Whether they could succeed where they failed last time is a different question … and the answer is no – at least not legally. Despite the considerable resources Republicans dedicated to the preemptive “stop the steal” movement, Trump has fewer options for challenging the results today than he did in 2020.There are two key reasons for this.

The first is that as a private citizen, Trump no longer has access to the levers of power that could allow him to contest the election successfully. He cannot, for example, order the US military to seize voting machines pending an investigation of election fraud, an idea he floated when he was still president in 2020. Nor can he direct the Justice Department to investigate and prosecute allegations. Attempts to intimidate election workers into “finding” extra votes for him or to pressure swing state governors into submitting alternative slates of electors are less powerful when they come from a bully with no pulpit.

The second guardrail the United States has today is the Electoral Count Reform Act passed by Congress in 2022. By clarifying the process by which states send their slates of official electors for Congress to certify, the new law effectively forestalls the “fake elector” scheme that Trump’s state-level allies attempted to implement in 2020. Moreover, the act raised the threshold for Congress to lodge an objection to a state’s electoral votes to one-fifth of the House and Senate, up from just a single member of each chamber. If that bar is met, majorities of both chambers then have to vote to disqualify a state’s electoral votes. This greatly reduces the likelihood that any objections occur at all.

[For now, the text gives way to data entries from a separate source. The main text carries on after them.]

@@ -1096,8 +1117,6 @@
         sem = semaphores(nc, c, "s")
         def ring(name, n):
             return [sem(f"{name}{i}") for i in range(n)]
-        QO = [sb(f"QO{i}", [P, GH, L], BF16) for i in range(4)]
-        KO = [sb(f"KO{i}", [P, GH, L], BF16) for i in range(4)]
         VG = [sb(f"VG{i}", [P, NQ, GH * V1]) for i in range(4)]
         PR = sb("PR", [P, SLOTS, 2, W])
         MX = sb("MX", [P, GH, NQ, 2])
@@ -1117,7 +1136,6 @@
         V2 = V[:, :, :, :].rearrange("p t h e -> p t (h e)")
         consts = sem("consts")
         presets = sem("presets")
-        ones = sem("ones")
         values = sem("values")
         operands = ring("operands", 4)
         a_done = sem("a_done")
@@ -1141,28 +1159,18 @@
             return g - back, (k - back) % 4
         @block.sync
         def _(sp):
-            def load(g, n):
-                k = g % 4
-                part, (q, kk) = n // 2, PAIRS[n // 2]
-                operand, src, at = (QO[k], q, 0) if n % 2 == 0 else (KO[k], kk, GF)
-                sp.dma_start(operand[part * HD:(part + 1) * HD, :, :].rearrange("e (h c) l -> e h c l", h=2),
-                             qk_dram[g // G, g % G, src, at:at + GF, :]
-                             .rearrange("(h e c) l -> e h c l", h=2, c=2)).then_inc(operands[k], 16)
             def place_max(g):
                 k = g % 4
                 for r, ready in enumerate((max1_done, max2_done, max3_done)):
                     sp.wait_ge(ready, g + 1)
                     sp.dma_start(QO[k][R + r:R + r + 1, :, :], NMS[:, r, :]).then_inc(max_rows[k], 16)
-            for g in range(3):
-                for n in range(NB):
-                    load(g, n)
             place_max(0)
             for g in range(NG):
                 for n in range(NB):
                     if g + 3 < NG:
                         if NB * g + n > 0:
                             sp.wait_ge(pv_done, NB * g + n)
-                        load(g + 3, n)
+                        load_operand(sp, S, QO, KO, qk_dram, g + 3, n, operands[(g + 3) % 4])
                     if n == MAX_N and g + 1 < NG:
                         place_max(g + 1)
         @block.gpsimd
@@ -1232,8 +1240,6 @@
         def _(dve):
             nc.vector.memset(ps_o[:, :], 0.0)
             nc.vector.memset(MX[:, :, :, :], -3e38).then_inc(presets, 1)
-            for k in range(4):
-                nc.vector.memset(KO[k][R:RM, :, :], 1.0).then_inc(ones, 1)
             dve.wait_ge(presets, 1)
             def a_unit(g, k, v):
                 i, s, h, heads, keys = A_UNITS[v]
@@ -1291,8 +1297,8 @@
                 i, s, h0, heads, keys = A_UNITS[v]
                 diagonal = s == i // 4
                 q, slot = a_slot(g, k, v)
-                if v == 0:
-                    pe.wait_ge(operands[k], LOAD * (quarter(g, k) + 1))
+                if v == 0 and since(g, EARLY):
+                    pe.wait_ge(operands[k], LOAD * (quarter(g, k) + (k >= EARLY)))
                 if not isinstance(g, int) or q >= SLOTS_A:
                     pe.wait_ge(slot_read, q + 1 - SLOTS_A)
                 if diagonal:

The electoral system may be stronger than it was in 2020, but so is Americans’ mistrust of it. While court challenges and recounts are likely to be resolved before the Electoral College convenes on Dec. 17 to formally decide the winner, the delays and uncertainty these would create about the results would dent public confidence in the election and put pressure on congressional Republicans to vote to block certification.

Although most Republican lawmakers continue to roll their eyes at Trump behind closed doors – and even more will curse his name if he loses a winnable election – 147 of them did vote to object to certified results from Pennsylvania in 2020. Next Jan. 6, there will be even more Republicans in the House and Senate who are beholden to Trump or are unwilling to compromise their political future by condemning the former president’s antics. The changes made to the Electoral Count Act in 2022 mean a challenge is highly unlikely to move forward and prevent the winner from being certified, but even an unsuccessful attempt would undermine Americans’ already-low confidence in US democracy.

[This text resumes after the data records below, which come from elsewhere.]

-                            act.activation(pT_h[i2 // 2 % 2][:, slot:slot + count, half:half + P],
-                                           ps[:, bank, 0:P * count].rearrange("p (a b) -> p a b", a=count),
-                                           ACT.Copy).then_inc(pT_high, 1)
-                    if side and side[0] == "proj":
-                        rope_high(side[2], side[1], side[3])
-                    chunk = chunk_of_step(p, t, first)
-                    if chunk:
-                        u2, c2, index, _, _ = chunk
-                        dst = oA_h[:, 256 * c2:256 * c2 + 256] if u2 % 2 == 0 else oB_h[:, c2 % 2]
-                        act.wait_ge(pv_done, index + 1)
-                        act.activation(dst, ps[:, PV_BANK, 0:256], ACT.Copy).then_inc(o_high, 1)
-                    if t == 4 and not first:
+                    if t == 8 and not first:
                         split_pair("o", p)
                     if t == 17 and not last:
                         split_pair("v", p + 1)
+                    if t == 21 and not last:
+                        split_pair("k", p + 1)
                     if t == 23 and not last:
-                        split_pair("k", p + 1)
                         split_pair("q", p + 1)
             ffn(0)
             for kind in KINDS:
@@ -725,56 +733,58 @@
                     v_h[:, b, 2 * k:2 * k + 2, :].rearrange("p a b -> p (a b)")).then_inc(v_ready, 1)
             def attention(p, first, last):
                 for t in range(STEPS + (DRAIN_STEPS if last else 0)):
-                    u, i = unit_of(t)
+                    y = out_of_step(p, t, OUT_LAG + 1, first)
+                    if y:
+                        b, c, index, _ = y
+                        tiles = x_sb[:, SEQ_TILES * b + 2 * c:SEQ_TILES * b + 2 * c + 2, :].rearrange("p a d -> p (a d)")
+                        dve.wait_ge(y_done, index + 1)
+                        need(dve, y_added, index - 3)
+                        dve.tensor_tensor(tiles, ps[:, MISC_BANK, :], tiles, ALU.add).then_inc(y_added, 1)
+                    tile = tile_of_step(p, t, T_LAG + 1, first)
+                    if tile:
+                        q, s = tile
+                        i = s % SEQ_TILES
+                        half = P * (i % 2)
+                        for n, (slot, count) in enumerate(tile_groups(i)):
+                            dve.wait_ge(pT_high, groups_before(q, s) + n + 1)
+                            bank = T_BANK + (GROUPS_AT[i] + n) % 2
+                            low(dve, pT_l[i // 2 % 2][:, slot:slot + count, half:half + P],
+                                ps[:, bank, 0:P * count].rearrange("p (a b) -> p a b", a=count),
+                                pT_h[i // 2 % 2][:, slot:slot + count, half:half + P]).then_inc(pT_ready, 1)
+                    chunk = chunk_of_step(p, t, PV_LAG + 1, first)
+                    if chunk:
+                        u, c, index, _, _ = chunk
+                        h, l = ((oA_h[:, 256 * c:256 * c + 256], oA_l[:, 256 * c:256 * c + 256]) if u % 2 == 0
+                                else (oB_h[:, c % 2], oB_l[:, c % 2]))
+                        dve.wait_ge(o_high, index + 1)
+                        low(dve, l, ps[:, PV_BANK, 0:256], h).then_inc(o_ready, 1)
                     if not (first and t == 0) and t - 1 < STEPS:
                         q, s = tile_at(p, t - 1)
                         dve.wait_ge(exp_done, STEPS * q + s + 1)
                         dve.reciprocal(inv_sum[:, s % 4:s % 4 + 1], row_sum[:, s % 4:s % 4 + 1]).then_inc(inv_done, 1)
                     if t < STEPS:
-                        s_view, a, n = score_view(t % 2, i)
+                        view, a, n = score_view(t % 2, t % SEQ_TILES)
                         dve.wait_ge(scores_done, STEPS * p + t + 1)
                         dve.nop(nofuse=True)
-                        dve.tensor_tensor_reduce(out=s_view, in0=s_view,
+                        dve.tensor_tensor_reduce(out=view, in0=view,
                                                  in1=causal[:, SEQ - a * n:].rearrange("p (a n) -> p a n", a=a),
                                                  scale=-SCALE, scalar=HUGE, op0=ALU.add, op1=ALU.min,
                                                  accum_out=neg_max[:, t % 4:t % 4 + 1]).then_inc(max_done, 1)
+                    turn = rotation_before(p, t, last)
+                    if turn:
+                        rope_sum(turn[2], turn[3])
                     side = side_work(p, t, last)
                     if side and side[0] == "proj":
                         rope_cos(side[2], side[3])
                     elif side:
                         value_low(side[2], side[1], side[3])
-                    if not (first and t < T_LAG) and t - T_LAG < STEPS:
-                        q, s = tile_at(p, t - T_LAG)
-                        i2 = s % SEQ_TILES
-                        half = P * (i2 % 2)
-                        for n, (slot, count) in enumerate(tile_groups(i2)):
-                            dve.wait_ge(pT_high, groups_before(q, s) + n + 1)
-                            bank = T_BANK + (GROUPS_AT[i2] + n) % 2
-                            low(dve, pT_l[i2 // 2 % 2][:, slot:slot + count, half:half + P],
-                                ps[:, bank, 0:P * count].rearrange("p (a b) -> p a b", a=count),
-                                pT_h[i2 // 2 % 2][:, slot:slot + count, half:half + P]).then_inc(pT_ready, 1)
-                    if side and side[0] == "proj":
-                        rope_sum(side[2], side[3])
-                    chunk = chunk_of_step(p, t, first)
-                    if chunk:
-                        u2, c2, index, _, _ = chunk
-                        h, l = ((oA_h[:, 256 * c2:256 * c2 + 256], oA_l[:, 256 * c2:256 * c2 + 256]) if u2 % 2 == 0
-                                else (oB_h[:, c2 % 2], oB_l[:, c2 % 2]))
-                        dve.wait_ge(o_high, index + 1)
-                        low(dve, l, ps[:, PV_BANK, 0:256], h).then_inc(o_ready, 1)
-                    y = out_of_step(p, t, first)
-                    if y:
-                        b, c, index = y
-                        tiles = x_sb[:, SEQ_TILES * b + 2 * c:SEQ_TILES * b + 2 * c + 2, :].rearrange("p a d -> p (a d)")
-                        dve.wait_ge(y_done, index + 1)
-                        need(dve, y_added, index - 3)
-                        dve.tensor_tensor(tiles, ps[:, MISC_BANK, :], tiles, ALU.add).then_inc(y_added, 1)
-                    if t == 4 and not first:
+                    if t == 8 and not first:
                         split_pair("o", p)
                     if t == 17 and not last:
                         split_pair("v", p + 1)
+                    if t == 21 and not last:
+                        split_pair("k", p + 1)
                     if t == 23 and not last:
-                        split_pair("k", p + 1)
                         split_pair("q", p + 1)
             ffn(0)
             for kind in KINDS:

The bigger threat is political violence after the election. As more citizens believe their system is being subverted by their political enemies – with outcomes that can no longer be addressed by a free and fair vote – radicalization and support for civil disobedience will grow. This runs from the symbolic (refusal to participate in inauguration, attend political events, etc.) to the political (creation of “autonomous zones,” secessionist movements, etc.) to physical violence (rioting, militias, and targeted assassinations).

With Democrats in power, most key Proud Boys and Oath Keepers in federal prison, and Washington, DC, in full lockdown, a repeat of the Jan. 6 attack on the Capitol is unlikely if Harris wins. But violence could still come from far-right extremists and individual agitators seeking to disrupt vote counts and state legislative sessions to certify the electoral slate in swing states.

If Trump wins, the violence would come later as left-wing protesters rally at his inauguration and against his immigration policies. Coupled with his likely pardon of the Jan. 6 rioters, a National Guard deployment or an invocation of the Insurrection Act could spur a vicious cycle of escalating clashes.

None of this means the United States is headed for civil war. The risk of any political violence posing a serious threat to US stability remains very low. But we are likely to see a period of profound unrest the likes of which the country hasn’t experienced in decades.

The most divided and dysfunctional advanced industrial democracy will become more so.